Kavanaugh is neither. His high-ranking position in the Bush White House 
might constitute relevant experience, but we have little idea what he 
has accomplished in that role. He largely refused to answer questions 
from the committee about the issues he has handled or the positions he 
has advocated.
  We know he helped to select many of the controversial judicial 
nominees

[[Page S5310]]

who have tied the Senate in knots in recent years. We know he was the 
author of a far-reaching government secrecy policy, despite his own 
role in stripping President Clinton of every vestige of privacy and 
privilege during the Starr investigation. Other than that, all we know 
is that Mr. Kavanaugh has had a fancy west wing title.
  Most nominees gain more stature over the course of their legal 
careers, but Mr. Kavanaugh is headed in the opposite direction. The 
American Bar Association recently took the rare step of lowering its 
rating of this nominee.
  Lawyers and judges interviewed by the nonpartisan ABA Committee 
described Mr. Kavanaugh as ``sanctimonious,'' ``immovable'' and ``very 
stubborn and frustrating to deal with on some issues.'' A judge before 
whom Mr. Kavanaugh appeared considered him ``less than adequate'' and 
said he demonstrated ``experience on the level of an associate.'' A 
lawyer who observed him during a different court proceeding stated: 
``Mr. Kavanaugh did not handle the case well as an advocate and 
dissembled.''
  Needless to say, these are not qualities that make for a good judge.

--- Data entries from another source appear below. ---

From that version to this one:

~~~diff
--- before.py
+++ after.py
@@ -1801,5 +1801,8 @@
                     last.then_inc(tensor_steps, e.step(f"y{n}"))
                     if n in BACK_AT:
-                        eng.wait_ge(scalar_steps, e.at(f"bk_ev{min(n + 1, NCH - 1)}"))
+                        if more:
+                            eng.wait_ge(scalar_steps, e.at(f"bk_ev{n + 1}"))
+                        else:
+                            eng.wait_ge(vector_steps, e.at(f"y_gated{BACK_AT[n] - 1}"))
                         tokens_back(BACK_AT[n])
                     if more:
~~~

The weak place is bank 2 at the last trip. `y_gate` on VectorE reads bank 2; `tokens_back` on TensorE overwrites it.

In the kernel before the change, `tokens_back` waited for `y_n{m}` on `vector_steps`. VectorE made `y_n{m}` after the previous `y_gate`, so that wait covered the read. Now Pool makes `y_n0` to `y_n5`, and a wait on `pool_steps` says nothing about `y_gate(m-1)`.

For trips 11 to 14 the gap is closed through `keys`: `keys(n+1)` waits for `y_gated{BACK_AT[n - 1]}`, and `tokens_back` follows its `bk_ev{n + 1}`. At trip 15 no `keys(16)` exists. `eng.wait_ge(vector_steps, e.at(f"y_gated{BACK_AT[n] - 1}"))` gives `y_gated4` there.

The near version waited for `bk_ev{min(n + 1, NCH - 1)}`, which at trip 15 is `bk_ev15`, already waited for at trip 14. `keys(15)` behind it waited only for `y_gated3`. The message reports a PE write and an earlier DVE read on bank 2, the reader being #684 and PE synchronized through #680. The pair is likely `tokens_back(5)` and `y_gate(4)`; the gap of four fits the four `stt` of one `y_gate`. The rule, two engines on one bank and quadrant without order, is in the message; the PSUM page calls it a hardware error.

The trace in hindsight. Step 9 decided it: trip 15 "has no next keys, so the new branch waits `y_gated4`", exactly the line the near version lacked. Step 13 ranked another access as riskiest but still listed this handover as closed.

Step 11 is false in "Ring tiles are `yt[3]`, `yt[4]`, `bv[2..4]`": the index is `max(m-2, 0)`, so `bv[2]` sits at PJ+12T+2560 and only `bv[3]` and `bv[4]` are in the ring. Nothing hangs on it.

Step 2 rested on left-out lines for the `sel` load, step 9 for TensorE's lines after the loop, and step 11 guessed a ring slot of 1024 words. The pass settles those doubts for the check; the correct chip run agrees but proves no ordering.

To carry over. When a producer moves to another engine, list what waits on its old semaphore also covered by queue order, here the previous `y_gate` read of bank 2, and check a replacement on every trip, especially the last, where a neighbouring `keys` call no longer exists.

  Still others described Mr. Kavanaugh as ``insulated.'' That is the 
last quality we want in a 41-year-old man who will soon begin the 
cloistered life of an appellate judge. Mr. Kavanaugh lacks the wide-
ranging experience that breeds wisdom and judgment, and he is unlikely 
to acquire those qualities on the bench.
  Mr. Kavanaugh's thin legal resume contrasts with the resumes of the 
two Clinton nominees who were blocked by the Republican-controlled 
Senate when they were nominated to the same court. Elena Kagan, now the 
Dean of Harvard Law School, had been both a practicing lawyer and a 
leading administrative law scholar at the time of her nomination. Allen 
Snyder, a former clerk to Justices Harlan and Rehnquist had been a 
litigation partner at the law firm of Hogan and Hartson for 26 years.
  Under what definition of fairness do my Republican colleagues insist 
that Brett Kavanaugh is entitled to a Senate vote while Elena Kagan and 
Allen Snyder were denied a vote? By what standard do they consider 
Kavanaugh qualified to sit on the DC Circuit when these two other 
distinguished lawyers were denied that honor?

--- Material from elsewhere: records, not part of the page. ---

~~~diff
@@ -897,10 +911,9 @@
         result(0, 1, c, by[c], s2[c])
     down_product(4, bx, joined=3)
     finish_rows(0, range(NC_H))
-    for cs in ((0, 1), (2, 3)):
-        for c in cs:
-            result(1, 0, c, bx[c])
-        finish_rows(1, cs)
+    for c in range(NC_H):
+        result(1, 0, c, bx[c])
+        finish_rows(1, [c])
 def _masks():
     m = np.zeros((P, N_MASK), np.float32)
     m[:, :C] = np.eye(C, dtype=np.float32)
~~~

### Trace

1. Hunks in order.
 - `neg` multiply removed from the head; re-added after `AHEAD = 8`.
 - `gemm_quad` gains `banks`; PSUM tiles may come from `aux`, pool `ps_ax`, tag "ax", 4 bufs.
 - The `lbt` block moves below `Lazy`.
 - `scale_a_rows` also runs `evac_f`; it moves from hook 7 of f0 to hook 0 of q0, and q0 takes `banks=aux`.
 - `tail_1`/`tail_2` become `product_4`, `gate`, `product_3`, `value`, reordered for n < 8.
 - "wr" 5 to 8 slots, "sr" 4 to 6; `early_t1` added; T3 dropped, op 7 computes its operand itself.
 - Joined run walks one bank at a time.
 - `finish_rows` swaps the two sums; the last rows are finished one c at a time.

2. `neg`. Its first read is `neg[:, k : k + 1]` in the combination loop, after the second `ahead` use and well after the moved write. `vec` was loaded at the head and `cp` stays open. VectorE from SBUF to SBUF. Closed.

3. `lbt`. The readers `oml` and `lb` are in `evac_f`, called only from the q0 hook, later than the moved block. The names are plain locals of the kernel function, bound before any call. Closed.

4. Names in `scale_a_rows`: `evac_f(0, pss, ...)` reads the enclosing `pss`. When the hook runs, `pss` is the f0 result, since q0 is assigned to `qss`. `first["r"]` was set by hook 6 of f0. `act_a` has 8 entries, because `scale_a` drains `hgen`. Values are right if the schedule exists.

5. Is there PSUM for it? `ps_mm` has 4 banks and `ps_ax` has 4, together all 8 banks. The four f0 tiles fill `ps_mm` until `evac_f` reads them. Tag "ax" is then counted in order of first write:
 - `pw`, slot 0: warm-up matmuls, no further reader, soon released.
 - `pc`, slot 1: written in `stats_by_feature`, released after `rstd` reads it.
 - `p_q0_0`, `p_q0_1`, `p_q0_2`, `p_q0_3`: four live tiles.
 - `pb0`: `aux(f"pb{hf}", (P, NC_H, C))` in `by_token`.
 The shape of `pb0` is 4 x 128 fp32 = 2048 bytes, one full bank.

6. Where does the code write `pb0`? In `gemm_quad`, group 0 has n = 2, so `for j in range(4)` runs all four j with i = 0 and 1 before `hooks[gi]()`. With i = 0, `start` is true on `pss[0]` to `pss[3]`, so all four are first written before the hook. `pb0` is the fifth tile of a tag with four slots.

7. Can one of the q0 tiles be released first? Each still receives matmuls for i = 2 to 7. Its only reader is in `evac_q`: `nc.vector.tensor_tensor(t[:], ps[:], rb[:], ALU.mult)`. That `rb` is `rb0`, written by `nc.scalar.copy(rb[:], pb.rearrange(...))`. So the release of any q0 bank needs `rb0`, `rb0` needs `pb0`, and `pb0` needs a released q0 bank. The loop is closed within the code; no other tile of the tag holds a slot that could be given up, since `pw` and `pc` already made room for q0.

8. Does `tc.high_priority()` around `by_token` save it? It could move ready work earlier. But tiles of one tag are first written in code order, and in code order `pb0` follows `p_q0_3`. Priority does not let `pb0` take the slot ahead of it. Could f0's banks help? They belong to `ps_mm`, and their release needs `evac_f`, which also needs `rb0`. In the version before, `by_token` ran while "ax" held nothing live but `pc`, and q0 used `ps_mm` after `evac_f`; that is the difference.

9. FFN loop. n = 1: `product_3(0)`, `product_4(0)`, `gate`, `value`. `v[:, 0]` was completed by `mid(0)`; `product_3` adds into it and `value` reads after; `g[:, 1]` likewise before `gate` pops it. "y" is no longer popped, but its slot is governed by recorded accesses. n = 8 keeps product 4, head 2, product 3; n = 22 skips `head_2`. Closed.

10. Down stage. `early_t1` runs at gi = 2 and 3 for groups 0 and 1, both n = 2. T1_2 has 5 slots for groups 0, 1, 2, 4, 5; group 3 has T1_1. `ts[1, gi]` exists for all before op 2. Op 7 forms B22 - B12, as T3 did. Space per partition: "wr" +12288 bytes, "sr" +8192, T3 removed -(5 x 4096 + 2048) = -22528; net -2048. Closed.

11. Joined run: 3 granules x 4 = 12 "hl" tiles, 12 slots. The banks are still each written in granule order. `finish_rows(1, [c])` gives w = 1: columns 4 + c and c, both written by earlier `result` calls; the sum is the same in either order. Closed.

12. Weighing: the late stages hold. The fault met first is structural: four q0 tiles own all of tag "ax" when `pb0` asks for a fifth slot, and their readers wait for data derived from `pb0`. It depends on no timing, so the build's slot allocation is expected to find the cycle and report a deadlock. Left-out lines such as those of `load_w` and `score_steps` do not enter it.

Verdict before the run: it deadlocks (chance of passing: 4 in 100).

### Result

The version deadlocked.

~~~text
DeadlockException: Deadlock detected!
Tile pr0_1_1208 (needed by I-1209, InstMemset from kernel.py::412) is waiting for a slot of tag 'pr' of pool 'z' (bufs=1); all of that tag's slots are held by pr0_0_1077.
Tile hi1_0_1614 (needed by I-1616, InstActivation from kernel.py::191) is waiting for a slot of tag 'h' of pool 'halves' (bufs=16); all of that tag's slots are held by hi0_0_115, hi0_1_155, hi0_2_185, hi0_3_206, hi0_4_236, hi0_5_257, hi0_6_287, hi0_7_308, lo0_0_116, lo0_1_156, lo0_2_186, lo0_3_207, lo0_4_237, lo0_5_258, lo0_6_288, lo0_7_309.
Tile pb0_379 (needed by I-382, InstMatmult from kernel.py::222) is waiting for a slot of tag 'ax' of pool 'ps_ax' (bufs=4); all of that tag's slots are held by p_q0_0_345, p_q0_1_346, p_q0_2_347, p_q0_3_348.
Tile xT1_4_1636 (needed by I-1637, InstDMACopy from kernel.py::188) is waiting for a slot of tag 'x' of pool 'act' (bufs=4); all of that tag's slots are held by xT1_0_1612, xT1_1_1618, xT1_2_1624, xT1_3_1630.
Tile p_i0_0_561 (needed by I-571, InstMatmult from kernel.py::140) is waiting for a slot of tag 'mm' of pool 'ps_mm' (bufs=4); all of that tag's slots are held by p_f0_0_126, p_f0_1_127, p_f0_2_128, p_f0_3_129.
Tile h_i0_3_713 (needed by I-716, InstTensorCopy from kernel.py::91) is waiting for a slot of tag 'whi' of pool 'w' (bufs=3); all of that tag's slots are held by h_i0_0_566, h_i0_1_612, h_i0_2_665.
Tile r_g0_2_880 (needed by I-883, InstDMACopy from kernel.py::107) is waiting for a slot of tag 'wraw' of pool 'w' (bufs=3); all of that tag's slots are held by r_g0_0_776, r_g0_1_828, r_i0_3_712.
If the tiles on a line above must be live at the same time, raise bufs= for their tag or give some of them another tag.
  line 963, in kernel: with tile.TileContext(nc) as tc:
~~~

  Unlike Kagan and Snyder, Mr. Kavanaugh will be considered by the 
Senate. But I will cast my vote against confirmation. This nominee's 
record is too sparse and the court to which he is nominated is too 
important to the rights that Americans hold dear.
  I urge the Senate to reject this unacceptable nomination.

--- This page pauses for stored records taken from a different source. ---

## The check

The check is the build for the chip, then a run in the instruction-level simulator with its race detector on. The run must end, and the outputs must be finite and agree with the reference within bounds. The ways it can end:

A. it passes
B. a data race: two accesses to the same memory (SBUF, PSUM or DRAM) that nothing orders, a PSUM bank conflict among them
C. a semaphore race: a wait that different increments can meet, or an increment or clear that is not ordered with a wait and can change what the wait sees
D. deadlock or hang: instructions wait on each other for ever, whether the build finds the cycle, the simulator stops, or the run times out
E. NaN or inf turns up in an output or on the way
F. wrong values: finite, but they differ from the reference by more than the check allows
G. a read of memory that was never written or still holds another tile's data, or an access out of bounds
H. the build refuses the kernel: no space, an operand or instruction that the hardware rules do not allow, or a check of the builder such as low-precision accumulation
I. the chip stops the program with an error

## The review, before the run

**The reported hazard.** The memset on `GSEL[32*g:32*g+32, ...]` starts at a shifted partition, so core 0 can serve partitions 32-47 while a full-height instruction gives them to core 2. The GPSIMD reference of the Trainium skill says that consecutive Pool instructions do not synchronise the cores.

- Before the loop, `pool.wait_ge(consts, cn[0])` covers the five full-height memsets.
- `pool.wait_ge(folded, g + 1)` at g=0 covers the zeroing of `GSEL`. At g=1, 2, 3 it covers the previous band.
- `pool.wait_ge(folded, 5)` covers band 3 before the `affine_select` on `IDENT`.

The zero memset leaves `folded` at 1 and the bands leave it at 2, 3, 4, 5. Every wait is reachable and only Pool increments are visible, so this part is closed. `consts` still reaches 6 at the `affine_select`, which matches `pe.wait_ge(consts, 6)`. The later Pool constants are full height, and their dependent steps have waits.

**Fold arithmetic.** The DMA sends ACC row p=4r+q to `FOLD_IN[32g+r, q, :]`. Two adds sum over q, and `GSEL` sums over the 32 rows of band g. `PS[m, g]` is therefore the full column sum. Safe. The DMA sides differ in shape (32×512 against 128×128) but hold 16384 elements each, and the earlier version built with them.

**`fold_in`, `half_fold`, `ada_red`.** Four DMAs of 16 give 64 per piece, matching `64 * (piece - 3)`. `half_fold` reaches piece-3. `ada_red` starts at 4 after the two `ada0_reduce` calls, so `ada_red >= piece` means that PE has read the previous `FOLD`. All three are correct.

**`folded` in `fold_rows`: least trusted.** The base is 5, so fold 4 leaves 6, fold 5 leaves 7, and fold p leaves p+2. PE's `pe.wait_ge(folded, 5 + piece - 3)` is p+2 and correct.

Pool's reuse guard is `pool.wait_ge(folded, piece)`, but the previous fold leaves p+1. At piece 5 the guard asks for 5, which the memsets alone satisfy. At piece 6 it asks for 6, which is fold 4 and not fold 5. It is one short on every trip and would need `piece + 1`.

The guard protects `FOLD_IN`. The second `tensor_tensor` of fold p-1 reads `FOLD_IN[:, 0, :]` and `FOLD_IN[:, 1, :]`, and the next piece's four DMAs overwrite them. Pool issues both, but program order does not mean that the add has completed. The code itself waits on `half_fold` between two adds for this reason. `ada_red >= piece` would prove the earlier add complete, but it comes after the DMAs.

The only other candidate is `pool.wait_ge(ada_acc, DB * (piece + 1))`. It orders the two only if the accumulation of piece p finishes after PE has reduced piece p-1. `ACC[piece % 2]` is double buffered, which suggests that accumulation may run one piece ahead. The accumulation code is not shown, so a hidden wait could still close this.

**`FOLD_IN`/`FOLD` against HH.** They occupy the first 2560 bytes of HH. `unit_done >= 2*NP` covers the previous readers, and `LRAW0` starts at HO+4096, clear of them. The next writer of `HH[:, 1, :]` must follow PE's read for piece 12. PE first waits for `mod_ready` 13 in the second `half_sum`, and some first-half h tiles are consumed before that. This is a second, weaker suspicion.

  Mr. President, even in this Bush Presidency, I continue to believe 
that a judge should have experience in a courtroom. I know that is 
somewhat heretical in the environment we have, but I really believe 
that if you are going to be a judge, you should have some practical 
experience, at least picking a jury, arguing to a jury, appearing 
before a court, making your views known to the judge. That is largely 
lacking with this young man.
  We have testimony before the Judiciary Committee from two judges for 
whom he worked. It is unusual that people clerk for two separate 
judges. These clerkships are usually a year long, and you sit back 
there and you shuffle papers for the judge and you draft opinions for 
the judge on the cases that come before the judge--but that is very 
different than courtroom experience as a practicing lawyer. You may go 
watch a few arguments, but clerking for two judges doesn't do the 
trick. That doesn't give you the experience to be a judge, especially a 
judge on the District of Columbia Circuit Court of Appeals, the second 
highest court in the land.
  I understand that Mr. Kavanaugh has argued several appeals. But not 
very many, and in any event that's not the same as trying cases in my 
view.
  I am going to vote against confirmation of Brett Kavanaugh. I want to 
make four brief points about this nomination.
  First, Brett Kavanaugh is a youthful partisan who lacks the 
credentials to be approved for a lifetime appointment to the second 
most important Federal court in our country. He is 41 years old. He has 
spent his short legal career in service to Republican causes.
  He worked as an aide to Special Counsel Kenneth Starr. I think the 
work of Kenneth Starr will go down in history as a blight on this 
country. This partisan investigation disrupted this country and it was 
aided by the nominee who is before the Senate at this time.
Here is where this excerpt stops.